To truly trust God, you eventually have to drop the illusion of control. You have to hand over the parts of your life you cannot fix, the people you cannot change, and the outcomes you cannot guarantee. Mary chose the better part. She didn't ignore the reality of the unkept house or the unfed guests; she simply recognized that sitting at the feet of Jesus was the only thing that could anchor her soul. In the middle of your hardest season, the greatest act of faith is often stopping your frantic striving and choosing to just sit at His feet in the mess.
And she had a sister called Mary, which also sat at Jesus’ feet, and heard his word. But Martha was cumbered about much serving, and came to him, and said, Lord, dost thou not care that my sister hath left me to serve alone? bid her therefore that she help me.— Luke 10:39-40, KJV
The Paradox of the Process
There is a quiet, unspoken reality in the church: faith doesn't necessarily get easier as you get older. In many ways, it gets harder. When you were young, you trusted God for a good grade or a job interview. Now, you are trusting Him through a terrifying medical diagnosis, a shattered family, or a devastating financial collapse. The stakes are so much higher. You are walking toward a hope without even knowing if it is entirely possible in the natural. And often, your process looks exactly like the opposite of a blessing. It looks like profound loss. It looks like mourning. It looks like starvation.
We have been conditioned by the world to believe that if we are crying, we are losing. If we are empty, we have done something wrong. If we are hated or rejected, God has abandoned us. But the kingdom of heaven operates on a stunning paradox. Jesus flipped our human metrics of success completely upside down. He stood before a crowd of desperate, hungry, weeping people and told them that their brokenness was actually the exact prerequisite for receiving the fullness of God. They weren't cursed; they were primed for a miracle.
Maintaining your faith in hard times requires you to completely redefine what a blessing looks like. The weeping is not a sign of God's absence; it is the very hollowed-out space He is preparing to fill with His unshakeable joy. If you are hungry for justice, for peace, for a breakthrough, that hunger is holy. The ache you feel in the process is the proof that you are being enlarged for a greater capacity. You are not being buried in the dark; you are being planted by the Master Gardener.

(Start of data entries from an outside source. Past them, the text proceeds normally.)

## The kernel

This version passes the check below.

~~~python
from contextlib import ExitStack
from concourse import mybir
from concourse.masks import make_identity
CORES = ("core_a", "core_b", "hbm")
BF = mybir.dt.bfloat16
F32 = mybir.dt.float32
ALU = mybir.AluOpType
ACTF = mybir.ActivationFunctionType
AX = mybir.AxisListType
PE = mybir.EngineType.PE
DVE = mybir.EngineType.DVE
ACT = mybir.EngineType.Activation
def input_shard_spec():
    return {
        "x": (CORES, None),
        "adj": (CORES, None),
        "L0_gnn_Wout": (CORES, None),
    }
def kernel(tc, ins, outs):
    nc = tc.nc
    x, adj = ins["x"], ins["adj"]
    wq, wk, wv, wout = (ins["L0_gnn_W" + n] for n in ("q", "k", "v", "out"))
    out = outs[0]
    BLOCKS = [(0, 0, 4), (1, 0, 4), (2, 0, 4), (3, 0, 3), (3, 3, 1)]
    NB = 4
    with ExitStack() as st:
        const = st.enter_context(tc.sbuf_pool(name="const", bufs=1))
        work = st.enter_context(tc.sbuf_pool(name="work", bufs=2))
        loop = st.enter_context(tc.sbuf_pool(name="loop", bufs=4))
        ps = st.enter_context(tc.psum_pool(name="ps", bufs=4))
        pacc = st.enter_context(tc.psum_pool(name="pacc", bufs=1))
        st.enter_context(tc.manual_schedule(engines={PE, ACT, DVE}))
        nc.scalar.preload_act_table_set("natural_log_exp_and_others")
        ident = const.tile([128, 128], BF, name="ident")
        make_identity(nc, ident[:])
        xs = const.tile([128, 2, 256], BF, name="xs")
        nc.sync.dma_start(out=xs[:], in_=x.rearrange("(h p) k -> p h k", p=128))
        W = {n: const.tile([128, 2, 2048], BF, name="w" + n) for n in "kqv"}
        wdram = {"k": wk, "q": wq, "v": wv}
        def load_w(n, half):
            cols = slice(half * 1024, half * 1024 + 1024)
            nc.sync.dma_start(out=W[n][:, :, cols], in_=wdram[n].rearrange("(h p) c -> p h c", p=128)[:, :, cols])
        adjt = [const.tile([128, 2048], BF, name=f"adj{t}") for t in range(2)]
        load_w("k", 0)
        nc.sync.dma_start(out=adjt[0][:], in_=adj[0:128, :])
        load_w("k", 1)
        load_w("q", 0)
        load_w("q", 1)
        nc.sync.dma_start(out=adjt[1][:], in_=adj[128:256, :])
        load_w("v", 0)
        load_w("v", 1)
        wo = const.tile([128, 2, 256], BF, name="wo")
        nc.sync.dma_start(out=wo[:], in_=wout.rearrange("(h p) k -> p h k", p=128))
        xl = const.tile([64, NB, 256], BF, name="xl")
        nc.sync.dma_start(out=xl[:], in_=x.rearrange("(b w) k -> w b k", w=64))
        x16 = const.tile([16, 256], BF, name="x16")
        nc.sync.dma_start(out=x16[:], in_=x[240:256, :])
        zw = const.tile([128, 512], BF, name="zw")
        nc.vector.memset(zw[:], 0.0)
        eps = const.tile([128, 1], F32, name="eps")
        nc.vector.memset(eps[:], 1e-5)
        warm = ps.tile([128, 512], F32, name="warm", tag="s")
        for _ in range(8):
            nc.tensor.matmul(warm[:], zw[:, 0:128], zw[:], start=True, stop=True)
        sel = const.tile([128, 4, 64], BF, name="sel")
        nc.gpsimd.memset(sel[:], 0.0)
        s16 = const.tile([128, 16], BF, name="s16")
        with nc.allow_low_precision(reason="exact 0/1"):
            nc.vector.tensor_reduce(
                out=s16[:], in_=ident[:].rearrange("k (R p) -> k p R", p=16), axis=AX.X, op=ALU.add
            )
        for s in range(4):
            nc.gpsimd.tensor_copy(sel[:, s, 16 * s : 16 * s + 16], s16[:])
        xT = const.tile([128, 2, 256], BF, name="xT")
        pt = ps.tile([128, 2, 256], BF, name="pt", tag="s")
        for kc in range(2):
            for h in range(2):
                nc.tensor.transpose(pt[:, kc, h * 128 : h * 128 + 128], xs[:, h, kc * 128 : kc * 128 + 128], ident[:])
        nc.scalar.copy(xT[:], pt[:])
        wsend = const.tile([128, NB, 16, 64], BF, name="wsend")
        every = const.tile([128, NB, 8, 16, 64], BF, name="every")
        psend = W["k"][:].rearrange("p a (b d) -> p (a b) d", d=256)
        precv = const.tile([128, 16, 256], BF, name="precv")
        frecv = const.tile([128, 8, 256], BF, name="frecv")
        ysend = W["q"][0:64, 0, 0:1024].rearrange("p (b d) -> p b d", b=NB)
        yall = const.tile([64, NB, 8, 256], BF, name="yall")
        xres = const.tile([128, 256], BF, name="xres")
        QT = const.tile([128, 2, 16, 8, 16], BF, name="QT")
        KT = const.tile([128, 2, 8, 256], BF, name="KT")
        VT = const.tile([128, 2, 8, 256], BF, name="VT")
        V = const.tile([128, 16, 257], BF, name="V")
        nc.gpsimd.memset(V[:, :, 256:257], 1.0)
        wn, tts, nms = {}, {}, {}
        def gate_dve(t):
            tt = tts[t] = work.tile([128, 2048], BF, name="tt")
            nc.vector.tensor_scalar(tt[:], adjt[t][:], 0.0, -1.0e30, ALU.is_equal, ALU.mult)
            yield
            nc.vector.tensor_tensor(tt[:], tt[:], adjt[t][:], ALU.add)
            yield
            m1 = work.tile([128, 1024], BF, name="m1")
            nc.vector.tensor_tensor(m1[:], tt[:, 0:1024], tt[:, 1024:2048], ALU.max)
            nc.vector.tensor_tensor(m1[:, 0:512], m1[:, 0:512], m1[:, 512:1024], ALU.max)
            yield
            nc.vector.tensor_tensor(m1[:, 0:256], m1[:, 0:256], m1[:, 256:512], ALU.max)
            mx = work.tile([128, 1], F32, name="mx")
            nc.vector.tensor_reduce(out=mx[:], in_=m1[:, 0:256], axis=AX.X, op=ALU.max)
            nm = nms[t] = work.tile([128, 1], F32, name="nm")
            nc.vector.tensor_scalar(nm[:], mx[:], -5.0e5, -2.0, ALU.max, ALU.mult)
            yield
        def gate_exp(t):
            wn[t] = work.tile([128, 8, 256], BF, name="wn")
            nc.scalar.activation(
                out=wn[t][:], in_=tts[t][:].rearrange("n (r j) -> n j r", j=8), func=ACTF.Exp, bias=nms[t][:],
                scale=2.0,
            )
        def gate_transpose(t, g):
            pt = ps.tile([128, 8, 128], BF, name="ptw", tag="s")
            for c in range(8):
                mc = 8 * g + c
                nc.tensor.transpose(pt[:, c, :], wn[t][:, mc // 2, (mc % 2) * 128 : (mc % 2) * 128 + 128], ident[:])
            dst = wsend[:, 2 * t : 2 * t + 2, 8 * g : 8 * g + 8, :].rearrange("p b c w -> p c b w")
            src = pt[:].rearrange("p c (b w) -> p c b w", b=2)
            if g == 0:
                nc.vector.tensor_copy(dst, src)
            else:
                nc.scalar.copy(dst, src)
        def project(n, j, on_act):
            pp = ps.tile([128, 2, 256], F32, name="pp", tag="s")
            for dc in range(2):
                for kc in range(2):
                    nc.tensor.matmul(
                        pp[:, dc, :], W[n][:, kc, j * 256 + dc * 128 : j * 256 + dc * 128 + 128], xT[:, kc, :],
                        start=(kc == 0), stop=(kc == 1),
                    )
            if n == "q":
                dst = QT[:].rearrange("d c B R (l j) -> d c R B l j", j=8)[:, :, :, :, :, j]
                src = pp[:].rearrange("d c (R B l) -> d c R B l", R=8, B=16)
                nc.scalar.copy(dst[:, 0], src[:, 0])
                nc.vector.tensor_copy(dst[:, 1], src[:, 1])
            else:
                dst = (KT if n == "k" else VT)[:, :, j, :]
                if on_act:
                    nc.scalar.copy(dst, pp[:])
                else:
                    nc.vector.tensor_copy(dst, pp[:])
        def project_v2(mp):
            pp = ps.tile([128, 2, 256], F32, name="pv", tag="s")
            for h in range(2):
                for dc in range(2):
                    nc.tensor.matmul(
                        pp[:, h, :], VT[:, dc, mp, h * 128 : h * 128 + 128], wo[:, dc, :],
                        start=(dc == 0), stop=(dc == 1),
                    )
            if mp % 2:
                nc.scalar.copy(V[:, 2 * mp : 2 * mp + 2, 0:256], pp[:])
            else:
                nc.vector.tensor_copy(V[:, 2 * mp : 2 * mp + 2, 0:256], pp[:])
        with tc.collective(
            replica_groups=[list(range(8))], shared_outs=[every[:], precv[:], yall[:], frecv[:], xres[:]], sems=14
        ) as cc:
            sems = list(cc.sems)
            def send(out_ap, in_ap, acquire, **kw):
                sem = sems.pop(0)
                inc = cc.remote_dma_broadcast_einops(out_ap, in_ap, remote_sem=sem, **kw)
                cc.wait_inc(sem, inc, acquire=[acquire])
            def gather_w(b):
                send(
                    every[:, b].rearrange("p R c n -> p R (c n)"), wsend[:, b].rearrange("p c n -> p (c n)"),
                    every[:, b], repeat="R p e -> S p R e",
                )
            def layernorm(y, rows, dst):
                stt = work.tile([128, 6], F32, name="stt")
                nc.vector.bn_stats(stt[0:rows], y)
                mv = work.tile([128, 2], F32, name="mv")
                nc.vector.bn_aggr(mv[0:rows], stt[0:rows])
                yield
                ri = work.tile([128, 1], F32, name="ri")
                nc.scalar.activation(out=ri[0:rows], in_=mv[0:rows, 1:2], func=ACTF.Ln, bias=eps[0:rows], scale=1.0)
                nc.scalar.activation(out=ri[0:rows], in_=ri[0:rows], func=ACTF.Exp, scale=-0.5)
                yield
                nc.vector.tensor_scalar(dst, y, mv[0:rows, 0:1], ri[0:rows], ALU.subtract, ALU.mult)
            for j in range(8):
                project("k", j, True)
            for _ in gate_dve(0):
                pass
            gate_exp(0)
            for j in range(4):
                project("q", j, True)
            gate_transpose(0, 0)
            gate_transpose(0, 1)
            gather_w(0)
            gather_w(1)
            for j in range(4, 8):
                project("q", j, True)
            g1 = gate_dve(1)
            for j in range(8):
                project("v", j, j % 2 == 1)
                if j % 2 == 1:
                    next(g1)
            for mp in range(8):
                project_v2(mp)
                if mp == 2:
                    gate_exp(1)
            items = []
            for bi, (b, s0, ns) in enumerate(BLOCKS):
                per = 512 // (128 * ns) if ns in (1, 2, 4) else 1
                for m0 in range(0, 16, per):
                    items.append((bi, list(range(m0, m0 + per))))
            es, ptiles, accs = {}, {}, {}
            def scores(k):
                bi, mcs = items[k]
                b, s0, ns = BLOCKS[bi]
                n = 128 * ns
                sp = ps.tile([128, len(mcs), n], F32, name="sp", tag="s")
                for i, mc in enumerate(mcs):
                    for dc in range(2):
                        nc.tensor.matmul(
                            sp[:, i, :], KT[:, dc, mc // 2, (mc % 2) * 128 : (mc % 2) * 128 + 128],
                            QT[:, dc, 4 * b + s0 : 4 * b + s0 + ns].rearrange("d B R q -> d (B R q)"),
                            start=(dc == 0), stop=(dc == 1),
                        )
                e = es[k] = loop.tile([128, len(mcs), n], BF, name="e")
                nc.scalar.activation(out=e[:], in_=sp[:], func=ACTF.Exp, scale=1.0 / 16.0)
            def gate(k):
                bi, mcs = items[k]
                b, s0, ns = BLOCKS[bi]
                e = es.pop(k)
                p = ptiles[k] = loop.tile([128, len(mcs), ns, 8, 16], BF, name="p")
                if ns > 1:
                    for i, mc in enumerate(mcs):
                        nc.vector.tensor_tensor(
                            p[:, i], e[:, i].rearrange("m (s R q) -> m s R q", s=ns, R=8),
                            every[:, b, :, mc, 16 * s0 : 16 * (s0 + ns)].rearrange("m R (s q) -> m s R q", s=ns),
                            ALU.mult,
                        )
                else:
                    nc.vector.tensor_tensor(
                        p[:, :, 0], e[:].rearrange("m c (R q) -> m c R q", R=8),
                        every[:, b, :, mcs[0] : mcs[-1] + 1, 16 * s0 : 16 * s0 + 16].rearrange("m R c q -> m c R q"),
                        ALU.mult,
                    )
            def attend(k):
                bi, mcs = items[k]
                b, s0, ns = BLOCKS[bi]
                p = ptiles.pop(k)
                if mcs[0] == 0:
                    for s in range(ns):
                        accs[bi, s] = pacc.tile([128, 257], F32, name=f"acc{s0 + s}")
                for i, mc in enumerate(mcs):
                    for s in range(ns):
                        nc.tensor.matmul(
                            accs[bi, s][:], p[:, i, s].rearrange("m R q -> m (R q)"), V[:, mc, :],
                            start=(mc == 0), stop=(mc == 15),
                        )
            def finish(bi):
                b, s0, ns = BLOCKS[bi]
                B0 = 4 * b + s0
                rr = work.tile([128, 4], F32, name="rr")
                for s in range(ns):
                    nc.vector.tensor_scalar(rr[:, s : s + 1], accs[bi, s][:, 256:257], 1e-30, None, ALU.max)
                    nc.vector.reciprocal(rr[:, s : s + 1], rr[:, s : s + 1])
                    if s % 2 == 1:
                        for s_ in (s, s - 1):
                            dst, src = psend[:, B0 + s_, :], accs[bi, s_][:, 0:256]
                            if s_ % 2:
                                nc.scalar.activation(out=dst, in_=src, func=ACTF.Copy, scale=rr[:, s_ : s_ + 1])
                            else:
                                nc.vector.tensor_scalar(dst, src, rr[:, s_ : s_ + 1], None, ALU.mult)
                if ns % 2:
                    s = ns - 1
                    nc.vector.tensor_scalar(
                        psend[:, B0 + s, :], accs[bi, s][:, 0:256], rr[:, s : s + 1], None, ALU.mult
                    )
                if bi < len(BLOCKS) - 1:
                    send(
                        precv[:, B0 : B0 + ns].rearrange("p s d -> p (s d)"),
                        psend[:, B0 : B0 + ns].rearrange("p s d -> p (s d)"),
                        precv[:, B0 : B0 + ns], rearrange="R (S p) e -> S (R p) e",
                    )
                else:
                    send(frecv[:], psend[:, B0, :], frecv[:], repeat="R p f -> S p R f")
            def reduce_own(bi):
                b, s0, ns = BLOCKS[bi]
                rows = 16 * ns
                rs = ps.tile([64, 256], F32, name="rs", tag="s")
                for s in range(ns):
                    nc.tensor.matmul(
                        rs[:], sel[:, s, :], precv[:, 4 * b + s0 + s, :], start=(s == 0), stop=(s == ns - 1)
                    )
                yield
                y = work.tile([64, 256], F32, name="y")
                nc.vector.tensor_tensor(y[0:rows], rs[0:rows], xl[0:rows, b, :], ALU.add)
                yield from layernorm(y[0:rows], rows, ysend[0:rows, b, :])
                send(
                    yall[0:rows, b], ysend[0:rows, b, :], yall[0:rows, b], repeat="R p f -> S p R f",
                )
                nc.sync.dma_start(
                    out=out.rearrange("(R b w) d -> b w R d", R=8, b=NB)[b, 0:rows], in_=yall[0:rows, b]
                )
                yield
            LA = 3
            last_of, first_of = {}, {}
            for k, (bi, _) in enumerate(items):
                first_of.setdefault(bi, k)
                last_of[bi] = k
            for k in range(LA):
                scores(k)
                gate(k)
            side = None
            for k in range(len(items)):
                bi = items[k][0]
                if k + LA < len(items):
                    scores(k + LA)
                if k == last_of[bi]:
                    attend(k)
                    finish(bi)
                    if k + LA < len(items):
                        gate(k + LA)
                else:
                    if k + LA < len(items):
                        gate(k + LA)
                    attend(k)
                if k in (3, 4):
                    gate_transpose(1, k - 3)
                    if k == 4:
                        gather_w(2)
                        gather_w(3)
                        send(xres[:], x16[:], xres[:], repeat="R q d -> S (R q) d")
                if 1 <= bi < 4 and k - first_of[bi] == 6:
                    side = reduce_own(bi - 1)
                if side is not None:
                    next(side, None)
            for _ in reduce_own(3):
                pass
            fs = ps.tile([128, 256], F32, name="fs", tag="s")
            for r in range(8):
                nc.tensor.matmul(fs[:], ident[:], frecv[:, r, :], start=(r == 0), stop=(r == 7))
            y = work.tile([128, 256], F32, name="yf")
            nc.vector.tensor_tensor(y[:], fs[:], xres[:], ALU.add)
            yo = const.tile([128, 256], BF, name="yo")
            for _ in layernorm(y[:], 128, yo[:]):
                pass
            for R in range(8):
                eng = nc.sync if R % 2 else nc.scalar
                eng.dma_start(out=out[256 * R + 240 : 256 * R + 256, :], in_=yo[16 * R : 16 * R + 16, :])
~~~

Blessed are ye that hunger now: for ye shall be filled. Blessed are ye that weep now: for ye shall laugh.— Luke 6:21, KJV
The process will rarely make sense while you are standing in the middle of it. The chains will feel heavy, the waiting will feel endless, and the bleachers will continue to shout empty advice that cannot reach the depths of your pain. But you do not serve a God who watches your struggle from a safe distance. You serve the God who stepped into the dirt, touched the untouchable, sat in the chaotic living room, and willingly walked into the tomb. He is not rushing your healing, and He is not intimidated by your doubts. Lean into the heavy, messy, unresolved middle of your story. Trusting Him doesn't mean you know exactly how it all ends; it means you know exactly Who is holding the pen. And His hand has never once slipped.